> [Problem to solve]:
Looking through the listing that follows, count every line with the string "elsewhere" and state the number alone.

> [Data to use]:
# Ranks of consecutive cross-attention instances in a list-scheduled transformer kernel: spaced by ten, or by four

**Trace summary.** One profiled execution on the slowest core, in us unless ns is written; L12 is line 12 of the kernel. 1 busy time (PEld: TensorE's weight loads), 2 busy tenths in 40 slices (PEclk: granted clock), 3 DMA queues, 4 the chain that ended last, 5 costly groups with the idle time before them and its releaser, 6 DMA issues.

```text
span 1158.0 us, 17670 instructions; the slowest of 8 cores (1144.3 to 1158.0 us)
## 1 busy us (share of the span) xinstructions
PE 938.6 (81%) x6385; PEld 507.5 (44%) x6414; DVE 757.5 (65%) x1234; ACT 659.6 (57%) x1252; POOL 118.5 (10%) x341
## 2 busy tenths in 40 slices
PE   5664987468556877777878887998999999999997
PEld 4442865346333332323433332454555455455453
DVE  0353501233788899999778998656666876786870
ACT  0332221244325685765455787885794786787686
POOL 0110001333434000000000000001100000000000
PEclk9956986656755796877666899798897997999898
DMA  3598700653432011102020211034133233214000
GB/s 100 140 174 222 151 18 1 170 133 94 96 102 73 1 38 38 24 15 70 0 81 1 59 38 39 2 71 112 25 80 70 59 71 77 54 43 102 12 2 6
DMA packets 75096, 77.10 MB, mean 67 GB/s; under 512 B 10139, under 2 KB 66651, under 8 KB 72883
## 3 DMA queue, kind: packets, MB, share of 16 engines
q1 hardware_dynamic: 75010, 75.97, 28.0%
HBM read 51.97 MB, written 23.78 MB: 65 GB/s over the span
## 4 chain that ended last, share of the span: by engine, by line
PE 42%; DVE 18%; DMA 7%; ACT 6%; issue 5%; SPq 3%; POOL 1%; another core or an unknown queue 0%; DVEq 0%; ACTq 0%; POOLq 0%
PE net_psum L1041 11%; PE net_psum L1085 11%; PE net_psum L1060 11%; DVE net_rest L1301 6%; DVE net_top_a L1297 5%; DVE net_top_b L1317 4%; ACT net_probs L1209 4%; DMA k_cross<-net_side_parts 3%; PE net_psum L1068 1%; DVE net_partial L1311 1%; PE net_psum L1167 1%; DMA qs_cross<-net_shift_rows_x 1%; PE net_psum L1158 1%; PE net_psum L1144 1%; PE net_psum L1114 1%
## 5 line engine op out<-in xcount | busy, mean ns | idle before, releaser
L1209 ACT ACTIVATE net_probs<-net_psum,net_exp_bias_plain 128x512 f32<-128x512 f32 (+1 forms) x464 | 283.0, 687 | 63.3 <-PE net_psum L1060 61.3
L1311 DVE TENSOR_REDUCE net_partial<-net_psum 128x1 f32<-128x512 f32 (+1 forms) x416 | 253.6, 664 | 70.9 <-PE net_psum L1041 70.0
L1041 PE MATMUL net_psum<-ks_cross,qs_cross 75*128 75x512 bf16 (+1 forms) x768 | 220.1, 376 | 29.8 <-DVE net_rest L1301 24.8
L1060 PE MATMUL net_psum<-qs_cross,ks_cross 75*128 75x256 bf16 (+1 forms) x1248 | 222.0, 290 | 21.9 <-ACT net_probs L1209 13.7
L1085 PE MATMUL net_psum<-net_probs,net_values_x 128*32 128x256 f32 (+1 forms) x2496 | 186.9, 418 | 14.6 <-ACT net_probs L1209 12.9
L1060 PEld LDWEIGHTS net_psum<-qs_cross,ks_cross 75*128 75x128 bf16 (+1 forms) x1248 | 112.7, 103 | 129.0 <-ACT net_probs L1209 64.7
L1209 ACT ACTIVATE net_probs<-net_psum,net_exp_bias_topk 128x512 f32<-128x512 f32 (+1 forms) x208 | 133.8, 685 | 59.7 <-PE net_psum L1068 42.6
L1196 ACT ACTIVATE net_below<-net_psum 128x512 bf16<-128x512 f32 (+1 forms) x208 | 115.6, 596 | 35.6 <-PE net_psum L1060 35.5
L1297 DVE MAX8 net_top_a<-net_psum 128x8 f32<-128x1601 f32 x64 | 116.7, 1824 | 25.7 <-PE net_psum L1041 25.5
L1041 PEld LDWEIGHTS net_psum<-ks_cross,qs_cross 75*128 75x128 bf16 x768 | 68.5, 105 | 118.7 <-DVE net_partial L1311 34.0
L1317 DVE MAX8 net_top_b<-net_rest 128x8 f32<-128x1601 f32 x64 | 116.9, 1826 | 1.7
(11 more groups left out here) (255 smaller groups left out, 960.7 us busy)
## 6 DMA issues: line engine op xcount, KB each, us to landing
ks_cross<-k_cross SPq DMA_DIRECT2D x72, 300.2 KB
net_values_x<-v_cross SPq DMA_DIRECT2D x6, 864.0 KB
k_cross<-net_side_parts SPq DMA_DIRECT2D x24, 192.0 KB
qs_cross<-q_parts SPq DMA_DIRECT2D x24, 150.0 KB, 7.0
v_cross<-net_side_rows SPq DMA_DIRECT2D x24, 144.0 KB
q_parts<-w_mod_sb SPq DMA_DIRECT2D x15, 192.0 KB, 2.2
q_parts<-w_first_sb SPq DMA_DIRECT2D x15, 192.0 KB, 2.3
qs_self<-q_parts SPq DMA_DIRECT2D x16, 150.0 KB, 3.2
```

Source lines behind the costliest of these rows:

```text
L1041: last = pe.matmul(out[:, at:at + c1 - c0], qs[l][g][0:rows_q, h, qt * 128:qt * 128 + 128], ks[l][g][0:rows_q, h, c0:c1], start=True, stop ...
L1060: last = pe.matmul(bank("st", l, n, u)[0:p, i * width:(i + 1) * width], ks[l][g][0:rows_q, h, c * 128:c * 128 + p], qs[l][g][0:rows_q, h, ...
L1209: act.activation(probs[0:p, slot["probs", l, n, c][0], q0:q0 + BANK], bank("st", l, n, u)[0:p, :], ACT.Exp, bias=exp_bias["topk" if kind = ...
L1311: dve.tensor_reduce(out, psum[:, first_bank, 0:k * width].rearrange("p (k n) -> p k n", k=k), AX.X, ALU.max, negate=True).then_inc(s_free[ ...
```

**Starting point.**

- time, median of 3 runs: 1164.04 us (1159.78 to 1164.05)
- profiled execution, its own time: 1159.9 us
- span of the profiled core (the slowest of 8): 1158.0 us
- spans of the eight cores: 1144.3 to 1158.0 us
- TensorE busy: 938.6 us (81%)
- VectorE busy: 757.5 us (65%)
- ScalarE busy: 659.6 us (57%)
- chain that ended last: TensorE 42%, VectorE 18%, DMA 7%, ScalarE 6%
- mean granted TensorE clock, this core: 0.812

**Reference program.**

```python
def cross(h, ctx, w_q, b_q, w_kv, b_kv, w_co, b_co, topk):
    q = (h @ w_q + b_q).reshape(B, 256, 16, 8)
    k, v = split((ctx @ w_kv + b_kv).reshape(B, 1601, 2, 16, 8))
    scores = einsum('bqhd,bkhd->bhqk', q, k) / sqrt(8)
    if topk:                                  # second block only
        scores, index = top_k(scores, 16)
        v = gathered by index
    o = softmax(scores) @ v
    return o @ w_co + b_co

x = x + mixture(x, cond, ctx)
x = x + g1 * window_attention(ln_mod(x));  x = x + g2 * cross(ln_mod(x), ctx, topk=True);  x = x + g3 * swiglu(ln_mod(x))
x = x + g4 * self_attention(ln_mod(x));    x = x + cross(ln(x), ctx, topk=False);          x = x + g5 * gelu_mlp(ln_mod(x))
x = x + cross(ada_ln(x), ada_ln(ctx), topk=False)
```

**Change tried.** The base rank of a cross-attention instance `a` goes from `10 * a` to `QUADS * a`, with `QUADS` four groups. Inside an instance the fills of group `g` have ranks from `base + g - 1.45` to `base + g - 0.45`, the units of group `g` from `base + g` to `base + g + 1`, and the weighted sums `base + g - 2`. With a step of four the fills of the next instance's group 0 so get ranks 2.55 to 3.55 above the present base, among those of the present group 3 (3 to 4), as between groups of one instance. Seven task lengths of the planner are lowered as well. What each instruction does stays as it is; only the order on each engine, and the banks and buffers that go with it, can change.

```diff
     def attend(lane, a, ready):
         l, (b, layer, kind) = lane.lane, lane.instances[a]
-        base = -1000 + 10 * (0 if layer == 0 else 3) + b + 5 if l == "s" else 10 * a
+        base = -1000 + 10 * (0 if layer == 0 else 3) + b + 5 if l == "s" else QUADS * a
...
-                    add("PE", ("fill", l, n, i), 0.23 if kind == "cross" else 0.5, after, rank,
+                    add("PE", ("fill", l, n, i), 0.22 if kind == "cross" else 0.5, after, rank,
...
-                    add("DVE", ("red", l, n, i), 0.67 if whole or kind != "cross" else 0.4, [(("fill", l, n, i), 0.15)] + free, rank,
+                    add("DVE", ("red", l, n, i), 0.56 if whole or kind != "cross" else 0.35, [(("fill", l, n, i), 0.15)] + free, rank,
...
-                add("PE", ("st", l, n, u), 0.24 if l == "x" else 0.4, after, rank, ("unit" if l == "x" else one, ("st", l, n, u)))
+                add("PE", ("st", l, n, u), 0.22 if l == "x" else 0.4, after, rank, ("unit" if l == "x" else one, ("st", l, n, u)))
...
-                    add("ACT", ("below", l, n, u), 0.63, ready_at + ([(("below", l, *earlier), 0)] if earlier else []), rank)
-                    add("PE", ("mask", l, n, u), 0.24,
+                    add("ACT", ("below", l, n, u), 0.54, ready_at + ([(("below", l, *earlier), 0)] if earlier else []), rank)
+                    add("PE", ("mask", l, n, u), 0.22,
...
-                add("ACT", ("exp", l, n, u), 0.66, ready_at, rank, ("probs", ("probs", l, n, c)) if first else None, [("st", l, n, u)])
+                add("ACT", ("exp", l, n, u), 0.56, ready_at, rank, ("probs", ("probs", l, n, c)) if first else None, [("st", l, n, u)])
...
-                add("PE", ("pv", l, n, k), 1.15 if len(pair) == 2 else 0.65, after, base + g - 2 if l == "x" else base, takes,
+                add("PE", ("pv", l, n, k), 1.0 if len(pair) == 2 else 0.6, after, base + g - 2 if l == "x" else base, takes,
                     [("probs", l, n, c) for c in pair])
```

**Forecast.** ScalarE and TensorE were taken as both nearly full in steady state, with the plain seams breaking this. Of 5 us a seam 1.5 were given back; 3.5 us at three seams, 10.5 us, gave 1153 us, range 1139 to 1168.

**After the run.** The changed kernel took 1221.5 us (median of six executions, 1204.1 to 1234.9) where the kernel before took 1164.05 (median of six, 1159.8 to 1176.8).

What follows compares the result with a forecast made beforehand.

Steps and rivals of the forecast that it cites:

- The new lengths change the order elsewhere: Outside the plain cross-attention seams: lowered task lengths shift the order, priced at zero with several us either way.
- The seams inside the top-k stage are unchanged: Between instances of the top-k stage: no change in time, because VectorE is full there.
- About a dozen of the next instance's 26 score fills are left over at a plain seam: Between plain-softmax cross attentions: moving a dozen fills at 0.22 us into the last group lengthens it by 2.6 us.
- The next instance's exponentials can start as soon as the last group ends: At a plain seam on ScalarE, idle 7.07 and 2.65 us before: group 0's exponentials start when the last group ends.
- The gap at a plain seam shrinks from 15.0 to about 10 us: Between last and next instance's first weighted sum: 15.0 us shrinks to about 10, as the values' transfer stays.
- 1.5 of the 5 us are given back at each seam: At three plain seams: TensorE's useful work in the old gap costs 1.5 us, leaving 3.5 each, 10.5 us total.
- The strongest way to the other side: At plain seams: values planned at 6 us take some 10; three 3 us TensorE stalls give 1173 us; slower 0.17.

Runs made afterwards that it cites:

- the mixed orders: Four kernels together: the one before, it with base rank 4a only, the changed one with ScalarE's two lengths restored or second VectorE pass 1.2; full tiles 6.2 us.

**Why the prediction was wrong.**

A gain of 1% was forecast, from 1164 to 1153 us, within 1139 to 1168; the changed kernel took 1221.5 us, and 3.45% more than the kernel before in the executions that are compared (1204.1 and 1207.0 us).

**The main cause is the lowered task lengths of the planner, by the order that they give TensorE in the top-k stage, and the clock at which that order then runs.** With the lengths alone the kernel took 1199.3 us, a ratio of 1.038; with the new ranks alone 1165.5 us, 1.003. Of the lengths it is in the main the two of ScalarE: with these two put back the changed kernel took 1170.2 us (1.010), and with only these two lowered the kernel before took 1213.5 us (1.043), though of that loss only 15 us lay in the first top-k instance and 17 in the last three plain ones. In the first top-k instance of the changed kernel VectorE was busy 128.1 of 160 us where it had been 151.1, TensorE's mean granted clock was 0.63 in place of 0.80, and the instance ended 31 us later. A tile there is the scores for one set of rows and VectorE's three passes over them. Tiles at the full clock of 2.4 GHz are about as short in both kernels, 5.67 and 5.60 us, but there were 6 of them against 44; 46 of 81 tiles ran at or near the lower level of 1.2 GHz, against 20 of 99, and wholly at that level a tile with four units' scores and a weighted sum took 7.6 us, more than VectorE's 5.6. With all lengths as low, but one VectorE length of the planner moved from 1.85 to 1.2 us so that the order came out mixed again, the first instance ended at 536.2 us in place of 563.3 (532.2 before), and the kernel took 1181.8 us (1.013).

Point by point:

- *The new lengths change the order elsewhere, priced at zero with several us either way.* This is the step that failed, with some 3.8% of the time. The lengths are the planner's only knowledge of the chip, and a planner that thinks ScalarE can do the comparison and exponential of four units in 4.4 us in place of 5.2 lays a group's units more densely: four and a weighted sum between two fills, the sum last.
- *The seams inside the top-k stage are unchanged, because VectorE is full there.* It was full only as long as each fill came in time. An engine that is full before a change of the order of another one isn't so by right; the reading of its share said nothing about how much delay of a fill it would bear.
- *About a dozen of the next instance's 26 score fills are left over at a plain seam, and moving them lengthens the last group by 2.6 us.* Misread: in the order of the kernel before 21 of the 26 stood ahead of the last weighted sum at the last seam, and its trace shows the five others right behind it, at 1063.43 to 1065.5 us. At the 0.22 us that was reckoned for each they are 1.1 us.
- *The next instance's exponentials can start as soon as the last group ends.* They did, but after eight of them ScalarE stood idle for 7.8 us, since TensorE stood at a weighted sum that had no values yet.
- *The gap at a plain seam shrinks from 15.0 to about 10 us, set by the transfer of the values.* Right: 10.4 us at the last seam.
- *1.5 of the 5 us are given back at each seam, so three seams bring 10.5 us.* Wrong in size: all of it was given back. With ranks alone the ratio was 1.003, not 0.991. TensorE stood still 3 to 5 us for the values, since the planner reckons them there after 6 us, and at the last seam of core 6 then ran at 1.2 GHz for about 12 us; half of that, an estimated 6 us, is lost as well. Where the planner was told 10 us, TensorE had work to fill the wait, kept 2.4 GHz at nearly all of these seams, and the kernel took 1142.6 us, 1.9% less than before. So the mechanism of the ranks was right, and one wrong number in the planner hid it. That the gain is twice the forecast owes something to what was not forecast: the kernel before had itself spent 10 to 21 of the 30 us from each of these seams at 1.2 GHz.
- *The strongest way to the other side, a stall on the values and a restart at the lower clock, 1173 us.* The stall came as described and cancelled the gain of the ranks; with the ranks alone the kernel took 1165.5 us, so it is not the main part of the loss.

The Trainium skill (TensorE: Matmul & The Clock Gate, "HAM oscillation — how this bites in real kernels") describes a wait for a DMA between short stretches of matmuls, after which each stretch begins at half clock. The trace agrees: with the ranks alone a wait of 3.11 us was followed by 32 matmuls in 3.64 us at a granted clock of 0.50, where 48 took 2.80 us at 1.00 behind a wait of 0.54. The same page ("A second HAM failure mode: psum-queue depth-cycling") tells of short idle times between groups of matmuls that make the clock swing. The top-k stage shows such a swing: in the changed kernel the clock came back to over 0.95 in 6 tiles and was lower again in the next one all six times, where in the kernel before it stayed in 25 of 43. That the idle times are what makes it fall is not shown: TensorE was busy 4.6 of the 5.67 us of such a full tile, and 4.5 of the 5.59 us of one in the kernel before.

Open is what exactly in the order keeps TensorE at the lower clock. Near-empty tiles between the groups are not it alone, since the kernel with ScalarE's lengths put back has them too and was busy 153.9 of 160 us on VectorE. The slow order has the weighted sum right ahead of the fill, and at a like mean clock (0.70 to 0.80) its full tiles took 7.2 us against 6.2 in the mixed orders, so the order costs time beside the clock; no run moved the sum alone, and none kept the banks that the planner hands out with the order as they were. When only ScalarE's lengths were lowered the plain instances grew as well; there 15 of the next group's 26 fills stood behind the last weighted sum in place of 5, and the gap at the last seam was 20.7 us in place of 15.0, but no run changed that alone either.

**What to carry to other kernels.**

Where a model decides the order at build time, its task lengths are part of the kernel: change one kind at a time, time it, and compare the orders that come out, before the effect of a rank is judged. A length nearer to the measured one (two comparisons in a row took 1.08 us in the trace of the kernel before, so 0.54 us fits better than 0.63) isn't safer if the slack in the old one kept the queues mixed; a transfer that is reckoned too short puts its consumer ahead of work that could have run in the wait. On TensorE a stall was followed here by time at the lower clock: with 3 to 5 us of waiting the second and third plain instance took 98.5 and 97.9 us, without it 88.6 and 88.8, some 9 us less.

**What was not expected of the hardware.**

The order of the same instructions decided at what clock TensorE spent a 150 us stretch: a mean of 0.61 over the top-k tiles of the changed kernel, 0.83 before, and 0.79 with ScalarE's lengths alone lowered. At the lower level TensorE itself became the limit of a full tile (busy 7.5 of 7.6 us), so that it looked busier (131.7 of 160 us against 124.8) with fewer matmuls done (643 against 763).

> [Your response]:
2